“You make a beautiful couple,” someone remarked. I was too dizzy to even tell if they were male or female.
Wolfe smirked, raising his tumbler of whiskey to his lips.
Defying him purposely—and undoubtedly stupidly—I allowed my eyes to drift back to the table where I longed to sit. Emily was now grazing her French-manicured fingernails along Angelo’s blazered arm. Angelo looked down at her face, his mouth breaking into a grin. I could see how she defrosted him to the idea of them. How she lowered his guard, one touch at a time.
She leaned toward him, whispering something in his ear and giggling, and his eyes shot to me again. Were they talking about me? Was I making a complete fool of myself by staring at them so openly? I grabbed a glass of champagne, about to knock it down in one go.
Wolfe wrapped his fingers around my wrist, stilling my hand before it reached my mouth. It was a gentle, firm touch. Callous and hairy. A man’s touch.
“Sweetheart, we’ve been through this. This is real champagne. The grownup kind,” he said with a hint of exasperated sympathy in his voice, causing the entire table to roar with wild laughter.
“The trouble of marrying a youngster,” the other senator snorted out.
Wolfe raised a thick, condescending eyebrow. “Marriage is a tricky business. Which reminds me…” He leaned forward, his blank expression turning into a sympathetic frown. “How are you handling the divorce from Edna?”

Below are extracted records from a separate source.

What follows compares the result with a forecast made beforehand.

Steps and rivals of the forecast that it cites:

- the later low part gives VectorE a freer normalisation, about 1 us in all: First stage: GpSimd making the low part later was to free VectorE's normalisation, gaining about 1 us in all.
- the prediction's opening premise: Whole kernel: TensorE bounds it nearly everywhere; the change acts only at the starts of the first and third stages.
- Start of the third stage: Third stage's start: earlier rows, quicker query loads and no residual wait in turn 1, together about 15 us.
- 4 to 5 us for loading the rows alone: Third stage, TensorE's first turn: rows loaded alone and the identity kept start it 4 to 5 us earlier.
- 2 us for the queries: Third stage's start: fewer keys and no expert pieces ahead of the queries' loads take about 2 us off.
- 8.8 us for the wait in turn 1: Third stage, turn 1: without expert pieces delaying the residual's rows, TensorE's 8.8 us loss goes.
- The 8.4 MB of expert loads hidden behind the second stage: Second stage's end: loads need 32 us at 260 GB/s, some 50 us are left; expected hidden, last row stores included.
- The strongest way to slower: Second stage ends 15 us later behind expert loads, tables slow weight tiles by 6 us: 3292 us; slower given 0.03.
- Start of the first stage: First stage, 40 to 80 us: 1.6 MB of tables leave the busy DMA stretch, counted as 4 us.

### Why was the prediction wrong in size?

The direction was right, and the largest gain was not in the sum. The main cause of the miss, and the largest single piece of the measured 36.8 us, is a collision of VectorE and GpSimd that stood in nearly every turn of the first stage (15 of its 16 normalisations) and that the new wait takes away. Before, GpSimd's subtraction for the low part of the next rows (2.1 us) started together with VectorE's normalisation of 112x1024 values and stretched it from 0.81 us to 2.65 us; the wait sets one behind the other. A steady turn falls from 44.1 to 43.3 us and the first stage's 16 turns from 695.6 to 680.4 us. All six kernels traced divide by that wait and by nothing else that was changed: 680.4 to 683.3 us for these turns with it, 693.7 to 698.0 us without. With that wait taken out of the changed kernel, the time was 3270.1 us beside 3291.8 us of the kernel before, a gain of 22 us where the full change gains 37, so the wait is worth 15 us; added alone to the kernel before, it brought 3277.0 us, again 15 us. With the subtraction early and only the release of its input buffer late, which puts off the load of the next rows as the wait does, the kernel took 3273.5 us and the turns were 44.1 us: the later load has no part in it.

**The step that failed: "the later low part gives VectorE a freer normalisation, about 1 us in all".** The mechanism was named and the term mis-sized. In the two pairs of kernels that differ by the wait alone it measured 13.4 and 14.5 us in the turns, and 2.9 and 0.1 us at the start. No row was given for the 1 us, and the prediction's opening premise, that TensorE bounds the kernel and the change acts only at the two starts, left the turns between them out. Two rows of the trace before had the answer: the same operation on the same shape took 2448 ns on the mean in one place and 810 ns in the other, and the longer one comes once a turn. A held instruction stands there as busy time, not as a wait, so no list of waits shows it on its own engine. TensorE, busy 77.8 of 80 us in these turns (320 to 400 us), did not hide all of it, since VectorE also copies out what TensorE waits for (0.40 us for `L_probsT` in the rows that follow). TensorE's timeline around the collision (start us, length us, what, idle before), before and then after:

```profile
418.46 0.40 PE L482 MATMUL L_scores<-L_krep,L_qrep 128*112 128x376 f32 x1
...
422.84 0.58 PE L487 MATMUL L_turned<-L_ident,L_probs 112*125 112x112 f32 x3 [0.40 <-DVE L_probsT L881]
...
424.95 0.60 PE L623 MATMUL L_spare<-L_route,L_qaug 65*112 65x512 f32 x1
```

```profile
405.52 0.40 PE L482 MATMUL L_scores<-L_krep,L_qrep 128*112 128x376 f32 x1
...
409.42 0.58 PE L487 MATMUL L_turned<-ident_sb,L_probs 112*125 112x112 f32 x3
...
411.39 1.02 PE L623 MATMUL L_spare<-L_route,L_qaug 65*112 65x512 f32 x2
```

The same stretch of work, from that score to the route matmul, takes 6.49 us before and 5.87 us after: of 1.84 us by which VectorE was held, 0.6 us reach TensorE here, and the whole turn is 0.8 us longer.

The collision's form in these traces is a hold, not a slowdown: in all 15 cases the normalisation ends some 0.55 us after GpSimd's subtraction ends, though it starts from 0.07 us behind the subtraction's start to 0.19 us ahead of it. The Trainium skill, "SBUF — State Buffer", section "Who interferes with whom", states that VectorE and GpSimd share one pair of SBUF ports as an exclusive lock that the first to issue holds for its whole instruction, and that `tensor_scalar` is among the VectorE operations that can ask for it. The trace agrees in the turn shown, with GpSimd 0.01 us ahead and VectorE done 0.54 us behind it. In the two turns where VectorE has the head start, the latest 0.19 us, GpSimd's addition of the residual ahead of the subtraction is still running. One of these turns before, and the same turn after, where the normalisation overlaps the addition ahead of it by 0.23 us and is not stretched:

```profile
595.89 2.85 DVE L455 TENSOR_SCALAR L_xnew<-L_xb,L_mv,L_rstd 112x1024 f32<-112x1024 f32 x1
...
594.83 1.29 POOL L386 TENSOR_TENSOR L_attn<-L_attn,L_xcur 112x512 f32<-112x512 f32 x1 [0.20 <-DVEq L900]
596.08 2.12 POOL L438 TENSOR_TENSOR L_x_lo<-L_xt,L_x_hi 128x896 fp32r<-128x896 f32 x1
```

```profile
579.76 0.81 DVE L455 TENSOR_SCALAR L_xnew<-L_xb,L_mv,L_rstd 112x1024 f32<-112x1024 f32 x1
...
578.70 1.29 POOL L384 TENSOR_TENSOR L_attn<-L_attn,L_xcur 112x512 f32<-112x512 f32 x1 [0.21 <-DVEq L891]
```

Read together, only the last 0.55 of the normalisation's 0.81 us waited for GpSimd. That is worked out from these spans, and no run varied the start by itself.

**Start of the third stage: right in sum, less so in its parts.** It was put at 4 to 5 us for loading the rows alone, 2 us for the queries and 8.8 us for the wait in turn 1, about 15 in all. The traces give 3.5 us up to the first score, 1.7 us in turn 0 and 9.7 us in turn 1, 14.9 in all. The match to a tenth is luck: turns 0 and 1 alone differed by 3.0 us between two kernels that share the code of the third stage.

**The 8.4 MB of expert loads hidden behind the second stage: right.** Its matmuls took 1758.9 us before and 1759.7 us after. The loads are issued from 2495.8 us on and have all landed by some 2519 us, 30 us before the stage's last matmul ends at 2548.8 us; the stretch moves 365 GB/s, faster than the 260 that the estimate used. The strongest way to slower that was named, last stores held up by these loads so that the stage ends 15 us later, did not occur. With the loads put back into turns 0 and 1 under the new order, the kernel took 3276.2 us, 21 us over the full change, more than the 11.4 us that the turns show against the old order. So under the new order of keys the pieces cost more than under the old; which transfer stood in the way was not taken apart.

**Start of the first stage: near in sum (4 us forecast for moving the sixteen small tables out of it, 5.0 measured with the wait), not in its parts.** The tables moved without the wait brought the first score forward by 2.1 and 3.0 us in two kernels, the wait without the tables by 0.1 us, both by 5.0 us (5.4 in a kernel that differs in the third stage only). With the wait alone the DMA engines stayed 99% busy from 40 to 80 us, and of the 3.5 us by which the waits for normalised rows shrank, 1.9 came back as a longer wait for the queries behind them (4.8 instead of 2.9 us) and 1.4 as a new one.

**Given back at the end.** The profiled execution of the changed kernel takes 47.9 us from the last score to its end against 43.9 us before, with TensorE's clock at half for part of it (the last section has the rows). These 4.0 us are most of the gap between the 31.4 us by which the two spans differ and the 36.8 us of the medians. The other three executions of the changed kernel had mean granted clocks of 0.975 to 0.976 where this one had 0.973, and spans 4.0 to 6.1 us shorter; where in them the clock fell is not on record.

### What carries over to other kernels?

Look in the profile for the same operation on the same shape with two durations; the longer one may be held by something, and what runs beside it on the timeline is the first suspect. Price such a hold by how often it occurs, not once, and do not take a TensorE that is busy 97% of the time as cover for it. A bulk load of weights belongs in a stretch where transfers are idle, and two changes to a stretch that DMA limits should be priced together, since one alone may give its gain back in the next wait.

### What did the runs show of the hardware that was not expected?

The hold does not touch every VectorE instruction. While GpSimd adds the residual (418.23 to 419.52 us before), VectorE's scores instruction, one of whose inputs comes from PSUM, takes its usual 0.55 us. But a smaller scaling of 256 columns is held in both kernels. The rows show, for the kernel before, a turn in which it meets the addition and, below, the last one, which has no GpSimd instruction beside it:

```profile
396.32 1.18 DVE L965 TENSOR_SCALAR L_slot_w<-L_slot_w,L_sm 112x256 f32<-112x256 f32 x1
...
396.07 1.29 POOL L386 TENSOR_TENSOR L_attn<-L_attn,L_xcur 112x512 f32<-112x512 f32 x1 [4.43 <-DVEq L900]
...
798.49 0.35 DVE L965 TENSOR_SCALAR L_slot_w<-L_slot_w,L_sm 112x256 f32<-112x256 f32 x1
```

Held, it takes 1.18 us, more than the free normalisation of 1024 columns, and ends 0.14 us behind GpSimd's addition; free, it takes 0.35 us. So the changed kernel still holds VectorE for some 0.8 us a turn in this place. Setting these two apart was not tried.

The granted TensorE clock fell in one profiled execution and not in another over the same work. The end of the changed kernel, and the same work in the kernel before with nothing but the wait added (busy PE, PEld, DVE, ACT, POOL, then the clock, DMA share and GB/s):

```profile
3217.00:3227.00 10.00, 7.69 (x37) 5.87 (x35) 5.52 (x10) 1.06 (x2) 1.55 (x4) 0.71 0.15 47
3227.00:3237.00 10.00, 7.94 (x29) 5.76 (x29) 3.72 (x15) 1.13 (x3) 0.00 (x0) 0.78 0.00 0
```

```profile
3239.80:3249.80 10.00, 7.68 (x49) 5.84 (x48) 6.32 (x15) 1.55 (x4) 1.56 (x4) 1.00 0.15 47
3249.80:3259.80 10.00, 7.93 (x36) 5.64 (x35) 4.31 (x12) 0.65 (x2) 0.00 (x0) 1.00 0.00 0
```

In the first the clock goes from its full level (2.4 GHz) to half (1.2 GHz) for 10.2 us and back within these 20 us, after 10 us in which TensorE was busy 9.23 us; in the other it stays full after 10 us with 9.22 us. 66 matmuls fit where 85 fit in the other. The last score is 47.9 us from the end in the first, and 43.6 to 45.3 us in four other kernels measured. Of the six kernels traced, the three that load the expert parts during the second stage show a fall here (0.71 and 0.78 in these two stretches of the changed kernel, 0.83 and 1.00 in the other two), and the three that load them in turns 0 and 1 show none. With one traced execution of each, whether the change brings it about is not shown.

Now my furious blush became almost unbearable. I wanted to kill him. Kill him for this stupid stunt, for forcing me into marrying him, and for the fact that, by proxy, he just threw Angelo into Emily’s arms.
I put the champagne glass back on the table, biting my tongue from pointing out that I’d drank plenty at the gala where we’d met, and he didn’t seem to care much then. Actually, he took advantage of my tipsiness when he tricked me into kissing him.
“May I be excused?” I cleared my throat and, without waiting for an answer, stood and charged toward the bathroom, aware of the fact that my nemesis’ eyes, as well as Angelo’s and my parents’, were all on my back, pointed like loaded guns.
The restrooms were at the end of the ballroom, Gentlemen and Ladies facing one another, under a massive wrought-iron, curved stairway. I slipped inside, sagging against the wall, closing my eyes, and taking the deepest breath my corseted bodice would allow.
Breathe.
Just breathe.
A hand clasped my shoulder. Small, warm fingers curling around my collarbone. I cracked my eyes open and yelped, jumping backward, my head hitting the tiles behind me.
“Sweet Jesus!”
It was Mama. Up close, her face looked too wary, too old, and too unfamiliar. It looked like she’d aged a decade overnight, and all the anger I’d harbored toward her in the past three days flew out the window. Her eyes were bloodshot and swollen from crying. Her normally proud, brown mane was littered with gray hair.
“How are you holding up, Vita Mia?”
Instead of answering, I flung myself into her arms, releasing a sob I’d been holding since Wolfe ushered me into his sleek black Escalade tonight. How could I not cut her some slack? She looked as miserable as I was.
“I hate it there. I don’t eat. I barely sleep. And to make matters worse…” I sniffed, disconnecting from her so I could hold her gaze for emphasis. “Angelo is dating Emily now.” I felt my eyes bulging out of their sockets with urgency.
“It’s only their first date,” Mama assured me, patting my back and drawing me into another hug. I shook my head in the crook of her shoulder.
“I don’t even know why it matters. I’m getting married. It’s done.”
“Sweetie…”
“Why, Mama?” I stepped out of her embrace again, dragging myself toward the imperial sinks to pluck some tissue before my makeup was completely ruined. “What possessed Papa to do something like this?”
I watched her in the reflection of the mirror behind me. The way her shoulders wilted in her slightly oversized black dress. I realized she hadn’t been eating much, either.
“Your father doesn’t share many things with me, but trust me when I tell you this was not an easy decision for him to make. We are still shaken by what happened. We just want you to give Senator Keaton an honest chance. He is handsome, rich, and has a good job. You’re not marrying beneath you.”
“I am marrying a monster,” I drawled.
“You could be happy, amore.”
I shook my head, before throwing it backward and laughing. She didn’t have to spell it out for me. Her hands were tied. I harbored many bad feelings toward my father but thinking them openly—not to mention uttering them aloud—was like pouring cyanide onto an open wound. Mama looked back and forth between the door and me, and I knew what she was thinking. We couldn’t stay here much longer. People would start asking questions. Especially when they saw that I’d been crying. Keeping up appearances was vital in The Outfit, and if people suspected Papa’s arm had been twisted by a young, ambitious senator who was new on the scene, it could kill his reputation.